Downloadable ContentDownload PDF
Comparative effectiveness of language modeling algorithms on acoustic level error samples
Various language models are used by speech recognition programs to improve the accuracy of converting sound to text. Because acoustical interpretation has significant flaws that are unlikely to be resolved anytime soon, the language model as a secondary step of analysis remains very influential in determining the overall accuracy of the speech recognition process. The earliest speech recognition programs used tri-gram language models, later refined to n-grams and hidden Markov models, to improve accuracy. The latest advances in speech recognition have been made by deemphasizing the n-gram model to utilize deep learning and deep neural network models. The goal of this research is to show whether placing more weight on language modeling, as demonstrated with simple tri-gram language modeling applied after the neural network model, can significantly improve the accuracy of voice dictation. To examine this, experiments were performed to classify voice dictation errors into several categorical types, and then apply language modeling trained with different language sources, from very general to very specific. Error sentences were created using Dragon NaturallySpeaking 12.5 by logging the errors which occurred during dictation of sample English language corpii of different types.
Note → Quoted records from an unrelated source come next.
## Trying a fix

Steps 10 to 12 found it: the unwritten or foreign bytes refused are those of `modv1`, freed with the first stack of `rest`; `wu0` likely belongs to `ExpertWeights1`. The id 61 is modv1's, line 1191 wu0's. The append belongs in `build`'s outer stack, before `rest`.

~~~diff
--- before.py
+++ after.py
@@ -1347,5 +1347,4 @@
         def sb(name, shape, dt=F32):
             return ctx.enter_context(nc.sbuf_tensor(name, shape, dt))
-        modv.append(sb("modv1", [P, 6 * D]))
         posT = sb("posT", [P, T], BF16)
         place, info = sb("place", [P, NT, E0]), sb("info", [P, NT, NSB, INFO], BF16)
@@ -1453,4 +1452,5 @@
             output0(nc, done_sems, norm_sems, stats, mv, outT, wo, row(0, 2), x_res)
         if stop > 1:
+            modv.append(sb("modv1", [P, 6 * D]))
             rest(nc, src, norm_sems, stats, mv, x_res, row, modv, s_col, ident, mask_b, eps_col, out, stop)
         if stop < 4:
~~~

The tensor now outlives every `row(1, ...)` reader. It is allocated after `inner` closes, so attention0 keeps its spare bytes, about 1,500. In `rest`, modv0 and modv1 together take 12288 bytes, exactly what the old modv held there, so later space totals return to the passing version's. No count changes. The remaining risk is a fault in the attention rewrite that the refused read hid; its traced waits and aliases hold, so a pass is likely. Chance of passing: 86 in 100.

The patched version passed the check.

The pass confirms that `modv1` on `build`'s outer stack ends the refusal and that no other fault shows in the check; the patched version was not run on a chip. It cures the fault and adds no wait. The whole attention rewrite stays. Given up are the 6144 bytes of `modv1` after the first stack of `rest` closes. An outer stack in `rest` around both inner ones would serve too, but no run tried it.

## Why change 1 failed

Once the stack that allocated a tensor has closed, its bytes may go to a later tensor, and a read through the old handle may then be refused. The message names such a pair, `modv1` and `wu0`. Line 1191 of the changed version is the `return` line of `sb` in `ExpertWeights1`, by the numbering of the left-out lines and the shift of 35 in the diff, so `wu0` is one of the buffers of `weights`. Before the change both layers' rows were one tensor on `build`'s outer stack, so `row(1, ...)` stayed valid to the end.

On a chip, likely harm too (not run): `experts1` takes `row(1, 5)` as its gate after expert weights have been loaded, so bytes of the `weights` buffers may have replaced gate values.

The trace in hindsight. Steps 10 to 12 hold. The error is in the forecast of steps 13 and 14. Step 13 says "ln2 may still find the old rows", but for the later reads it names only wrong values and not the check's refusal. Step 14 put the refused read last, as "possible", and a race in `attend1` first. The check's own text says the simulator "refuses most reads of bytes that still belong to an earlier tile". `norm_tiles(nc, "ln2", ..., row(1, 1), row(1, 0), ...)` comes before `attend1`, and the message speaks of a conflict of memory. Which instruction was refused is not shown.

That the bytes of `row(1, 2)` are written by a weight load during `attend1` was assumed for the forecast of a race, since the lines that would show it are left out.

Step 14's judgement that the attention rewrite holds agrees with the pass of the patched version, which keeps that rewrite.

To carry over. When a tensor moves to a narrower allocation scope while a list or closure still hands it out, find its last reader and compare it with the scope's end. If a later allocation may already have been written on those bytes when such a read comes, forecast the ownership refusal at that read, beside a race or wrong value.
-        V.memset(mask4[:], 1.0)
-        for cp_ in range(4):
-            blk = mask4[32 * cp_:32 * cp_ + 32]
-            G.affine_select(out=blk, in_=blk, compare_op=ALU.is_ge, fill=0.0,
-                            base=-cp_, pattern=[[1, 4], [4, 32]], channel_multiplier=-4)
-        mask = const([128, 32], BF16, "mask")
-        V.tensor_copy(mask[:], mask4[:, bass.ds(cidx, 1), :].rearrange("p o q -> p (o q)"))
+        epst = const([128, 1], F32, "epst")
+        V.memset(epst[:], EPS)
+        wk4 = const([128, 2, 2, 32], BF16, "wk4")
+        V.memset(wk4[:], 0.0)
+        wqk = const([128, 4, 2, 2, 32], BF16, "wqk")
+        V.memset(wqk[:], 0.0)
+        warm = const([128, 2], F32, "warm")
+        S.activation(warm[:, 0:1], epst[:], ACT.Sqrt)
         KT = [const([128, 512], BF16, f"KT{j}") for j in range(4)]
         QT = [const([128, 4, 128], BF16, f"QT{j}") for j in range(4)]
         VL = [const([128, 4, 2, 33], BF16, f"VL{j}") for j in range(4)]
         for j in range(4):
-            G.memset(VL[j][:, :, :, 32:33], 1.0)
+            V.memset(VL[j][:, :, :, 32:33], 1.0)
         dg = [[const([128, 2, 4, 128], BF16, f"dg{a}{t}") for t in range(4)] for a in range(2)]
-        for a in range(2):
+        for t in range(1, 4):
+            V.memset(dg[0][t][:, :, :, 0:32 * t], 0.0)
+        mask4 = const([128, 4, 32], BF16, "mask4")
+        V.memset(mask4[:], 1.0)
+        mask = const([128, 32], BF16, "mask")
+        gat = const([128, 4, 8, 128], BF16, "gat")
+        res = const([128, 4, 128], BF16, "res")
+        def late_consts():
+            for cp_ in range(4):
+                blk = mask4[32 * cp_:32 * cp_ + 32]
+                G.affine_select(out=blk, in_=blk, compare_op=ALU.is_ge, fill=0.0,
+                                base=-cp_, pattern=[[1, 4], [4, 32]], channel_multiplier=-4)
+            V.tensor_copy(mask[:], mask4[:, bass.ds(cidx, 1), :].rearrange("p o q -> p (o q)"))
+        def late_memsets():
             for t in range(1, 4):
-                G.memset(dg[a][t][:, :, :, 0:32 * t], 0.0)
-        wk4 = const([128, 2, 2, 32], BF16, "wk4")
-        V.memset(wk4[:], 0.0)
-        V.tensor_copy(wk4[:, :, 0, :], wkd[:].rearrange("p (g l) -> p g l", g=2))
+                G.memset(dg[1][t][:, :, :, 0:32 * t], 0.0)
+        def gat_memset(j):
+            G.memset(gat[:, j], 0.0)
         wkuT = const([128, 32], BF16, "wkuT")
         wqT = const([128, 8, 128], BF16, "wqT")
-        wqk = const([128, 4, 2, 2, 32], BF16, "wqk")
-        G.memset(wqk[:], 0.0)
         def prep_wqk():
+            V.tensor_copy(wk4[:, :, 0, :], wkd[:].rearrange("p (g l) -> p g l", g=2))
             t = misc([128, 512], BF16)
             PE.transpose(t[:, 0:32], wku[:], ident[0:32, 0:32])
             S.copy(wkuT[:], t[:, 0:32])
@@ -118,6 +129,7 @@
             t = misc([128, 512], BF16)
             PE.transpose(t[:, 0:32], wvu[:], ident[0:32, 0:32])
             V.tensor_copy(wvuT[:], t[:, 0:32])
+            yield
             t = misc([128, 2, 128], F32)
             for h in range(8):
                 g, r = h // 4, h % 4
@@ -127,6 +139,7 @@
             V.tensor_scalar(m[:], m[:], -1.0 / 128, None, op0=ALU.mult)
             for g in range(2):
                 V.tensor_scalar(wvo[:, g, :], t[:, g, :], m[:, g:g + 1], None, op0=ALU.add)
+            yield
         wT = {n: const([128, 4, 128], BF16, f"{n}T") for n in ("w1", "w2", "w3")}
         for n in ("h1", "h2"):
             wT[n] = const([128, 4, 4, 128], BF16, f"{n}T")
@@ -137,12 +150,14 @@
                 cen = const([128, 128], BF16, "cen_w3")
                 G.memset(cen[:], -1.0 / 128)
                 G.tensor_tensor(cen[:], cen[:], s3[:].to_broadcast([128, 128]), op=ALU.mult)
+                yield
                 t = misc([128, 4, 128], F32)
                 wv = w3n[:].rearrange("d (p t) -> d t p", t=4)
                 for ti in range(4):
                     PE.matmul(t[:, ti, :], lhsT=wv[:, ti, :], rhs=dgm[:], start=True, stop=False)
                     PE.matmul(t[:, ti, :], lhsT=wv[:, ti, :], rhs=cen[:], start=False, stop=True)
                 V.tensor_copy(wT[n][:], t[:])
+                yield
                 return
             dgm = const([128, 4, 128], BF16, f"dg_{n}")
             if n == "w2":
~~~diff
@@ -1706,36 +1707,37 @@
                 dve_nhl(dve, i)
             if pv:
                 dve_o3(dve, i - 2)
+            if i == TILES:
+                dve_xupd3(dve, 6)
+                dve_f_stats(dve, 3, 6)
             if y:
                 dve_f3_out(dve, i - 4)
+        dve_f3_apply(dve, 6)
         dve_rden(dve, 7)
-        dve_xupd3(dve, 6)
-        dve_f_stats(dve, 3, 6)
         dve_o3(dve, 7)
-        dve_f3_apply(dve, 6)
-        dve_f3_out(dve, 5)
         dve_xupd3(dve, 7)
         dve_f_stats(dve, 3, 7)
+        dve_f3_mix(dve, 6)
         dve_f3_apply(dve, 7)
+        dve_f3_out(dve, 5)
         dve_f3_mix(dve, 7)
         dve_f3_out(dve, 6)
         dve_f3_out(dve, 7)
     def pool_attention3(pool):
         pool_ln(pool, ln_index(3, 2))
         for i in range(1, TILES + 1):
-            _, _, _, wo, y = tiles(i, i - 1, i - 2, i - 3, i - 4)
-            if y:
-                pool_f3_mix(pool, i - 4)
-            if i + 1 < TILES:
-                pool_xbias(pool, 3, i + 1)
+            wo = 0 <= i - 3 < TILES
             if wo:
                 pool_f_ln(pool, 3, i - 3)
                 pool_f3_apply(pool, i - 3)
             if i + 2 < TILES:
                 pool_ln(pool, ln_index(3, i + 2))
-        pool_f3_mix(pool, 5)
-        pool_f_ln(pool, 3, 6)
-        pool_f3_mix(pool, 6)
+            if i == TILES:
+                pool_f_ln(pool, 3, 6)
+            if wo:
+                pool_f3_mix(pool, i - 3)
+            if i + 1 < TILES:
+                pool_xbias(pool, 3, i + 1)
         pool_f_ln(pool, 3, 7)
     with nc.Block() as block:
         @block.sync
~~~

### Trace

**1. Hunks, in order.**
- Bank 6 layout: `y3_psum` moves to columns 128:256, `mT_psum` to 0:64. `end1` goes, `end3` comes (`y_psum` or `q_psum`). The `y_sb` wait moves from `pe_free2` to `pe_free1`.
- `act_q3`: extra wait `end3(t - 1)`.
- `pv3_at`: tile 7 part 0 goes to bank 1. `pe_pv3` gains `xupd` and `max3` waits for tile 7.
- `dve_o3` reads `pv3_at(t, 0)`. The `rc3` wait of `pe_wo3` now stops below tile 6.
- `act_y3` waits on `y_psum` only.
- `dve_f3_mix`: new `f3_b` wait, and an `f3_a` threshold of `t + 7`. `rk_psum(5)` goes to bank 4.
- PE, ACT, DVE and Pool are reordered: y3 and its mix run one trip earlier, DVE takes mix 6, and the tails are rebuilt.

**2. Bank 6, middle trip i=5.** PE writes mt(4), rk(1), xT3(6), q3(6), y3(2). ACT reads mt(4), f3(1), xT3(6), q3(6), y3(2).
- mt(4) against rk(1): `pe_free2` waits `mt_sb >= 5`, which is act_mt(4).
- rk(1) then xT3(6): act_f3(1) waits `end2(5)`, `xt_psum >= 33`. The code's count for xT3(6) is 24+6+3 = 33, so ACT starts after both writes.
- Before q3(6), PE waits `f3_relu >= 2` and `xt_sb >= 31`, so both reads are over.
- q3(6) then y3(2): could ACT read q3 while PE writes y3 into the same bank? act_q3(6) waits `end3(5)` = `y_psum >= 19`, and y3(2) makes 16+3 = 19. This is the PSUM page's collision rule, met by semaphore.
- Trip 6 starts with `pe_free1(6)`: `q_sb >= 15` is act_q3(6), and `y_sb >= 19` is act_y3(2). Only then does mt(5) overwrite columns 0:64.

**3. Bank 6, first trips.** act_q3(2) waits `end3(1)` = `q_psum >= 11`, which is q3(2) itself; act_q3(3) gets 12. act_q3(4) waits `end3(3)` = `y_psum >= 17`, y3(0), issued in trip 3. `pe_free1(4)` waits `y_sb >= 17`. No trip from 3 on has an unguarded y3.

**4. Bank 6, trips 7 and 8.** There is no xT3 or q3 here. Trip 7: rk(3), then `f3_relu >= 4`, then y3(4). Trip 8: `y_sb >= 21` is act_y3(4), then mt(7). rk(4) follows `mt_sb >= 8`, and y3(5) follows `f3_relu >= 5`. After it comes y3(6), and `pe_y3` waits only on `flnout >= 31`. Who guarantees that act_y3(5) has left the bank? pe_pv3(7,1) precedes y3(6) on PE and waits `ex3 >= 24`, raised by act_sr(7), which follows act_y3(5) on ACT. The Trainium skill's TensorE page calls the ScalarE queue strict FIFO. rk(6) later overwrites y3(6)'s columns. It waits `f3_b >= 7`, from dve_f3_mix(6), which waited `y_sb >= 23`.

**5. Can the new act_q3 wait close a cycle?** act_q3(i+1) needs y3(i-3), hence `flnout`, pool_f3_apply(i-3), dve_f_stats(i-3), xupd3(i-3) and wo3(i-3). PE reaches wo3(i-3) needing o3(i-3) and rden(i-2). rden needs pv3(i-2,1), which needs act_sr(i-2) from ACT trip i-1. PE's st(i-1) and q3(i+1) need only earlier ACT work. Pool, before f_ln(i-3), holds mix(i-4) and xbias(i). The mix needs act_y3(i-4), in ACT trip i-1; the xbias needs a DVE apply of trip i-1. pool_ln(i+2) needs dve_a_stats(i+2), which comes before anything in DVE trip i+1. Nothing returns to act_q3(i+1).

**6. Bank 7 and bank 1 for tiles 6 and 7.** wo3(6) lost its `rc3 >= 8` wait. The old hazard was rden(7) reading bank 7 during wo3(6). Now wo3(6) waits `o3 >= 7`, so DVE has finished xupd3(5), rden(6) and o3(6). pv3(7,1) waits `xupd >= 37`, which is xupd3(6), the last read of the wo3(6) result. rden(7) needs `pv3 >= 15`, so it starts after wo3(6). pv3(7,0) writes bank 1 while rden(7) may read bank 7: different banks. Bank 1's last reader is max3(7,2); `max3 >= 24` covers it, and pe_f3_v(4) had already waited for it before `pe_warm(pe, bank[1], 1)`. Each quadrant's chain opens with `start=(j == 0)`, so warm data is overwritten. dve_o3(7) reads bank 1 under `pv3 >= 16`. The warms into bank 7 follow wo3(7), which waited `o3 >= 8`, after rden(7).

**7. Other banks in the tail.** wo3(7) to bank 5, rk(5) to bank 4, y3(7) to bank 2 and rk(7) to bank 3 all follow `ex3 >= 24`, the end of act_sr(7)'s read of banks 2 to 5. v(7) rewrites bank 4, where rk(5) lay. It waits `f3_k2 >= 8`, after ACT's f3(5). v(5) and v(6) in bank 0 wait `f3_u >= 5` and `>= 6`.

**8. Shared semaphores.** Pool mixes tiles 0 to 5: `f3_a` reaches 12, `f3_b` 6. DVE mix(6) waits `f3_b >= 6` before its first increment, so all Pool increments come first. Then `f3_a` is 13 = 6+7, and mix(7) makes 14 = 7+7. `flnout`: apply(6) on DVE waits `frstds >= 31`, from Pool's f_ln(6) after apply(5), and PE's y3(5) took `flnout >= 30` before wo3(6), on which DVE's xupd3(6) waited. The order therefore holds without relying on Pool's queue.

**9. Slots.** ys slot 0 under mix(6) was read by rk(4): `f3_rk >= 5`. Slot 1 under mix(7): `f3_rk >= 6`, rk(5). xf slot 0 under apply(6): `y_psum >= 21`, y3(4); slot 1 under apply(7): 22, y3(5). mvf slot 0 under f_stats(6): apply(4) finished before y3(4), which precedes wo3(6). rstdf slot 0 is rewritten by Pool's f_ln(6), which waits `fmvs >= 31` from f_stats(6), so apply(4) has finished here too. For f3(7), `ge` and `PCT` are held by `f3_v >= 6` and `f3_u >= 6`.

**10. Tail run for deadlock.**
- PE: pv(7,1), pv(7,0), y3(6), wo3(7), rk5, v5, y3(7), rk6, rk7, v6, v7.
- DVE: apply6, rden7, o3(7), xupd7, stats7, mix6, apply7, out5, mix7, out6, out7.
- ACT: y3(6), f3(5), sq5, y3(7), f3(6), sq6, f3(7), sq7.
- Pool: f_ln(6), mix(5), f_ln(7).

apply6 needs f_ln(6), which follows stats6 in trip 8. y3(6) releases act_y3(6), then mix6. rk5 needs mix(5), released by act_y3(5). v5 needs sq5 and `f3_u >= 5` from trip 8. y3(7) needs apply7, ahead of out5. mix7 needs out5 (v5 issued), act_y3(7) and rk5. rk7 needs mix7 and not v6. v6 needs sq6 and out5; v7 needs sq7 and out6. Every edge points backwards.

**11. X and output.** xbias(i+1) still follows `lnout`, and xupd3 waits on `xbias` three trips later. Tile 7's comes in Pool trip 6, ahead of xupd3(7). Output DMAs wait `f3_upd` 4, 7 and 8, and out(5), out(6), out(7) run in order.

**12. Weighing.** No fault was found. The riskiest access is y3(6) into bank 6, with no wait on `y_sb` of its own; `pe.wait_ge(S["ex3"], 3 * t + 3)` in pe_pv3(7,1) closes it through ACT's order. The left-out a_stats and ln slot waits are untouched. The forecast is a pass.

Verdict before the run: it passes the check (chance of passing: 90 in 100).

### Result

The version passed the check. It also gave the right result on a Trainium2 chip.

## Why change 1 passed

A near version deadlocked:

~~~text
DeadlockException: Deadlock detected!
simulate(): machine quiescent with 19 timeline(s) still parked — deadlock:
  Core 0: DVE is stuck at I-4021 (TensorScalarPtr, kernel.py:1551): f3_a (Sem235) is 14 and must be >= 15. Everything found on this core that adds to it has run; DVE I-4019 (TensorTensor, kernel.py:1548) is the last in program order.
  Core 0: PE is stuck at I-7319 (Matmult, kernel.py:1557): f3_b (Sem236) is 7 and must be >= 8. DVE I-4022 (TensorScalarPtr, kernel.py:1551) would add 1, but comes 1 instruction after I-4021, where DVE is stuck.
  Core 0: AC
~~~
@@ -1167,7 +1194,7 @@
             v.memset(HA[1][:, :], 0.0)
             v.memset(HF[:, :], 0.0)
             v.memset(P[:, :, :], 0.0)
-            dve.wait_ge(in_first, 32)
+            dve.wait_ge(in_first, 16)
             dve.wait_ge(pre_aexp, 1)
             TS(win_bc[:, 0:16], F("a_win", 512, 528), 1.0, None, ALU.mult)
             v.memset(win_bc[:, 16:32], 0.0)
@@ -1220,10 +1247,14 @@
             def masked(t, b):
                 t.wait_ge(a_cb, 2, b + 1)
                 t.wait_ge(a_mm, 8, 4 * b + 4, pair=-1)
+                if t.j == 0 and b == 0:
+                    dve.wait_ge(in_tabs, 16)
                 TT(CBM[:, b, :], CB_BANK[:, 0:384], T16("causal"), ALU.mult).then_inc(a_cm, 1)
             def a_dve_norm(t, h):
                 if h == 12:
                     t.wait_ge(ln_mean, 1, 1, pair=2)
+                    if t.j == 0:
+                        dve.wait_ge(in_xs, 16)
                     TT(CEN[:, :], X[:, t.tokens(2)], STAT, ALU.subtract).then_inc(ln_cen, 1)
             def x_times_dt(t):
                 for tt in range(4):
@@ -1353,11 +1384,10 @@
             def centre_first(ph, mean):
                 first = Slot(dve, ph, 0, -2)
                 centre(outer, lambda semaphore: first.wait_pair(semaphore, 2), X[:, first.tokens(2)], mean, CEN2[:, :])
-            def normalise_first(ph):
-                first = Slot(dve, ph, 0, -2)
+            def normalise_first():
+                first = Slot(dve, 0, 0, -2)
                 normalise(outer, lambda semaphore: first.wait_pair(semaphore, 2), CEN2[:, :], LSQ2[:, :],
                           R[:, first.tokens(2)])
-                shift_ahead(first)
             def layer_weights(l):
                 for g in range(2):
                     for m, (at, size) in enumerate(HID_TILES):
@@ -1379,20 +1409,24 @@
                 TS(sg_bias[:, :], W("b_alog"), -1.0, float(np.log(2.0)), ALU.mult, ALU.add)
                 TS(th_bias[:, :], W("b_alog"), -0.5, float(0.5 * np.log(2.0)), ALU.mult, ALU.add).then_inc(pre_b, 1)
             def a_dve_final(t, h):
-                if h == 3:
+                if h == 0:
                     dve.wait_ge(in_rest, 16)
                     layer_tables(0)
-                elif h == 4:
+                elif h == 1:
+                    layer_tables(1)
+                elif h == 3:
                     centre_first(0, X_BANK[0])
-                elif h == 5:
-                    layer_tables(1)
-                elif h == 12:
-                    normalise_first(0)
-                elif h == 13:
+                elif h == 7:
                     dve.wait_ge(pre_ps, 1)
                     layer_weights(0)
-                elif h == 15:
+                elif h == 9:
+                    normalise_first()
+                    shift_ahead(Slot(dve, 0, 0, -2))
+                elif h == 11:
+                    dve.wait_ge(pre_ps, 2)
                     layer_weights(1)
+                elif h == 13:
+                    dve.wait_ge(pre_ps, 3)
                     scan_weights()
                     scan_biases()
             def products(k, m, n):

These language files were then analyzed by the older bi-gram and tri-gram language models to determine which ones produced the greatest statistical difference between incorrect and correct sentences. An analysis of the mistakes made by the output of Dragon NaturallySpeaking 12.5 shows that tri-gram modeling favors correct sentences over the error sentences. Without access to the alternative choices rejected by Dragon NaturallySpeaking, no conclusion can be drawn to the degree that tri-gram modeling might introduce new error, but test results show that utilizing a simple tri-gram language model in addition to neural network and language model analysis already being performed would significantly reduce the number of false positives.